小松菜は霜にやられた外葉を取り除くので、こんな姿になっています。見かけはわるくなっても味は寒さに叩きこまれますから、これがほんとの寒修業。修業を終えた小松菜には、ハウス栽培には真似のできない滋味があります。炒めもの、スープや味噌汁の実など、ほんの少し加えるだけで彩りもよく、全体のバランスがよくなります。

一見ミツバのようなスープセロリ。これはセロリの香りがしますので、サラダや肉料理に添えたり、文字どおりスープに浮かべたり・・・。豆腐を少し大きめのサイコロに切って揚げ、あつあつのところにスープセロリを盛り、醤油と一味とうがらしで食べたら美味でした。豆腐を揚げるのがめんどうなら、油揚げをカリカリに焼いても・・・。もうすぐひな祭り。ひな祭りといえば五目寿司とはまぐりのお吸いものが定番ですが、それに五目サラダも加えてみてはどうでしょう。大根、ニンジン、さつま芋は5ミリ前後のサイコロにして湯がきます。アボカドとりんごもさいの目に切って、レモン汁をからめておきます。それを全部合わせてマヨネーズで和えるだけのサラダですが、色合いがひなあられによく似てきれい。ほんのりした甘さも子供たちに人気です。

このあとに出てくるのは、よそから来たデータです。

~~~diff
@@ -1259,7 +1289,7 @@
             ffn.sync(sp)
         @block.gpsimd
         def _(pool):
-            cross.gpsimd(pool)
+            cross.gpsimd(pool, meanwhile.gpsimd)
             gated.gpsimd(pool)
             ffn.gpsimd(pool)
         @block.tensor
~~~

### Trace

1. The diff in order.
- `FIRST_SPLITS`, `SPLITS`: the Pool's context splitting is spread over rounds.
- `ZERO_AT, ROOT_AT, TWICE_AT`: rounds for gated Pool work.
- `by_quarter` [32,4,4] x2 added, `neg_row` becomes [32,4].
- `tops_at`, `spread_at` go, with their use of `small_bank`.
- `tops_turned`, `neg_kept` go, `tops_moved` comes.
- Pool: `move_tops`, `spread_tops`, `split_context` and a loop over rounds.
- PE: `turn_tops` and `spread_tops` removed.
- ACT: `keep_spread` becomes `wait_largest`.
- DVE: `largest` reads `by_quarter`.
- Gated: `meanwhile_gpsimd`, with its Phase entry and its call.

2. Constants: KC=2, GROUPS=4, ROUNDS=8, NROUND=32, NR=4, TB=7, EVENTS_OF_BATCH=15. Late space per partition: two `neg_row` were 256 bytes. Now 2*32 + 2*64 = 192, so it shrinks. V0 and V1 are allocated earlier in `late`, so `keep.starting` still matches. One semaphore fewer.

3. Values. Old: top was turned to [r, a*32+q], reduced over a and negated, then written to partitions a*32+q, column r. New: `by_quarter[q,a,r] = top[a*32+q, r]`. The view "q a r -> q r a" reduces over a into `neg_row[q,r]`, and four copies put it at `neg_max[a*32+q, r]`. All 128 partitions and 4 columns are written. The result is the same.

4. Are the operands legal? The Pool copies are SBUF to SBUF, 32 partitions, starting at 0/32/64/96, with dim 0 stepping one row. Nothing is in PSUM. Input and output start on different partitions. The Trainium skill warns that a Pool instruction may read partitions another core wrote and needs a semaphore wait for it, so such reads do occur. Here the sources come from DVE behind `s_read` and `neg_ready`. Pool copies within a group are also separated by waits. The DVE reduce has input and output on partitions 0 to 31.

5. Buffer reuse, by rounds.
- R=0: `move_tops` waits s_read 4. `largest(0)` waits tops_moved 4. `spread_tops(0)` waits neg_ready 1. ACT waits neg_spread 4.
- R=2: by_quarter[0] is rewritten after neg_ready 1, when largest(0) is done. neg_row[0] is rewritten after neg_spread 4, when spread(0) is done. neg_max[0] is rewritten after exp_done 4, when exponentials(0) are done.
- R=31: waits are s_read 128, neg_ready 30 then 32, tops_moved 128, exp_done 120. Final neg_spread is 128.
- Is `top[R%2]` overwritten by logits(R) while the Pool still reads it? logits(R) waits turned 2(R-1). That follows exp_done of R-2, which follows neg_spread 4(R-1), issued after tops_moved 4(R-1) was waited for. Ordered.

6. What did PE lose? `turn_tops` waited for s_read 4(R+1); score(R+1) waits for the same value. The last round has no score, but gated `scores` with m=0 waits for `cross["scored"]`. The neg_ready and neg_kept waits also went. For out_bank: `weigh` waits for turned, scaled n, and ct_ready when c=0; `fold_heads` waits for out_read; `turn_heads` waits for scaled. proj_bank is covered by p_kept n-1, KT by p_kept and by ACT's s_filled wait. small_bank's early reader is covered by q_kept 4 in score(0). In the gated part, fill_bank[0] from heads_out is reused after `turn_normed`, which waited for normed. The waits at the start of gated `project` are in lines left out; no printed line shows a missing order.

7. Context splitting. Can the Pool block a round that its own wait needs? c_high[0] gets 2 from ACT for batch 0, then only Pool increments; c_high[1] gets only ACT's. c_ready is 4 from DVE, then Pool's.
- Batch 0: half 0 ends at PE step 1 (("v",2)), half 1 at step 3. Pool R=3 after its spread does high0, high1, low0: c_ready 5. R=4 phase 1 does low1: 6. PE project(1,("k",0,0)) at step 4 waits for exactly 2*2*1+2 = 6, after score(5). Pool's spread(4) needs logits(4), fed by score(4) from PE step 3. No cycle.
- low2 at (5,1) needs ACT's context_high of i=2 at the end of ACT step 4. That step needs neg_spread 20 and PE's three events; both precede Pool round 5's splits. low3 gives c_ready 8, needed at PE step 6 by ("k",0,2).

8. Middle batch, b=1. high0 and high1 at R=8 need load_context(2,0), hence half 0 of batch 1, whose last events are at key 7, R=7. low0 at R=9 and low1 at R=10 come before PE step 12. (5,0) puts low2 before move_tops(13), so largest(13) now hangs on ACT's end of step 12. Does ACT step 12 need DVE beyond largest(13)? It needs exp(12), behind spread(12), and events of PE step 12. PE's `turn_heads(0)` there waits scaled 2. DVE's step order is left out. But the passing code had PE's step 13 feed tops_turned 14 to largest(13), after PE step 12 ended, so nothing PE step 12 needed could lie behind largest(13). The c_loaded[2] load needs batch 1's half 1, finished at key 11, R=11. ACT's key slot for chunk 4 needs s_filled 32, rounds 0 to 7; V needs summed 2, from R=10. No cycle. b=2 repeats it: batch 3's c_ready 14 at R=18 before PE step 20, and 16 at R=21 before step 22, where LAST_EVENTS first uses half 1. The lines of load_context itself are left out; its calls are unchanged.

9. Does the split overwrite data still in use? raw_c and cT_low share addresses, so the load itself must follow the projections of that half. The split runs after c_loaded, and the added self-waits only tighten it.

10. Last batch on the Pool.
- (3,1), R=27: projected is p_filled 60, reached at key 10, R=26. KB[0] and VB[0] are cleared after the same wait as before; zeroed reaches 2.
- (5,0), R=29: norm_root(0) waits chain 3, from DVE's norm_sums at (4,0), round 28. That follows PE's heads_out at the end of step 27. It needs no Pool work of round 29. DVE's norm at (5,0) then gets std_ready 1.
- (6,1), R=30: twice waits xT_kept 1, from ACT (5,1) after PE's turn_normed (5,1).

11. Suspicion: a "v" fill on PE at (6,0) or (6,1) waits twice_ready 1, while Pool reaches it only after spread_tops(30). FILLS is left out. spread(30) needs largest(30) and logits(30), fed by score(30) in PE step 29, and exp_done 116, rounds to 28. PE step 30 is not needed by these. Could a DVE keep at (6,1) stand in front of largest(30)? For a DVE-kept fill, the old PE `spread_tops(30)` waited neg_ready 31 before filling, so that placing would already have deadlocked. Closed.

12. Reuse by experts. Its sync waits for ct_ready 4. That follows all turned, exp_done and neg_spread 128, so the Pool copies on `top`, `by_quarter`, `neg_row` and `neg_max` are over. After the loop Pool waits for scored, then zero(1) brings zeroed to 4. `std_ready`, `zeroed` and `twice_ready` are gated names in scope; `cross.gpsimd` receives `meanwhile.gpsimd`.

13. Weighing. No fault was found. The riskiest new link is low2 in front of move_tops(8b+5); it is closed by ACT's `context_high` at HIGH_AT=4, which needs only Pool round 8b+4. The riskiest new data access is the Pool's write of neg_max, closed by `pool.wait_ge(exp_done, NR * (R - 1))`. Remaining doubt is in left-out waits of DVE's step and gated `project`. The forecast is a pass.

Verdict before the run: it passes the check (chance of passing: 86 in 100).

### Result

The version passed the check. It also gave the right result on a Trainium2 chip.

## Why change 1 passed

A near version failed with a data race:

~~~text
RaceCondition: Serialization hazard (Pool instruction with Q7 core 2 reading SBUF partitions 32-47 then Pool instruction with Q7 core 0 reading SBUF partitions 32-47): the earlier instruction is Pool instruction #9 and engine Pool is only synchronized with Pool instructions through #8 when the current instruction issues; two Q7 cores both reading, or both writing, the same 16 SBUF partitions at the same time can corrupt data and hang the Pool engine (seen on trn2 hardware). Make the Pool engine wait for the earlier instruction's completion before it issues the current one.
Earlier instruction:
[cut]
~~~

今年はひさしぶりにお雛様を出しました。お雛様には厄よけの意味もあって、毎年、今年こそはと思いながら、ついつい不精。お人形の恨みをかっているようで、なんとなく押し入れから遠のいていましたが、飾ってみるとなんともいい気分。お雛様も喜びますが、わたしたちの中に眠っていた“女の子”が目をさまし、いっしょになって喜んでいるみたい。まだ出していない方、この週末あたりいかがですか?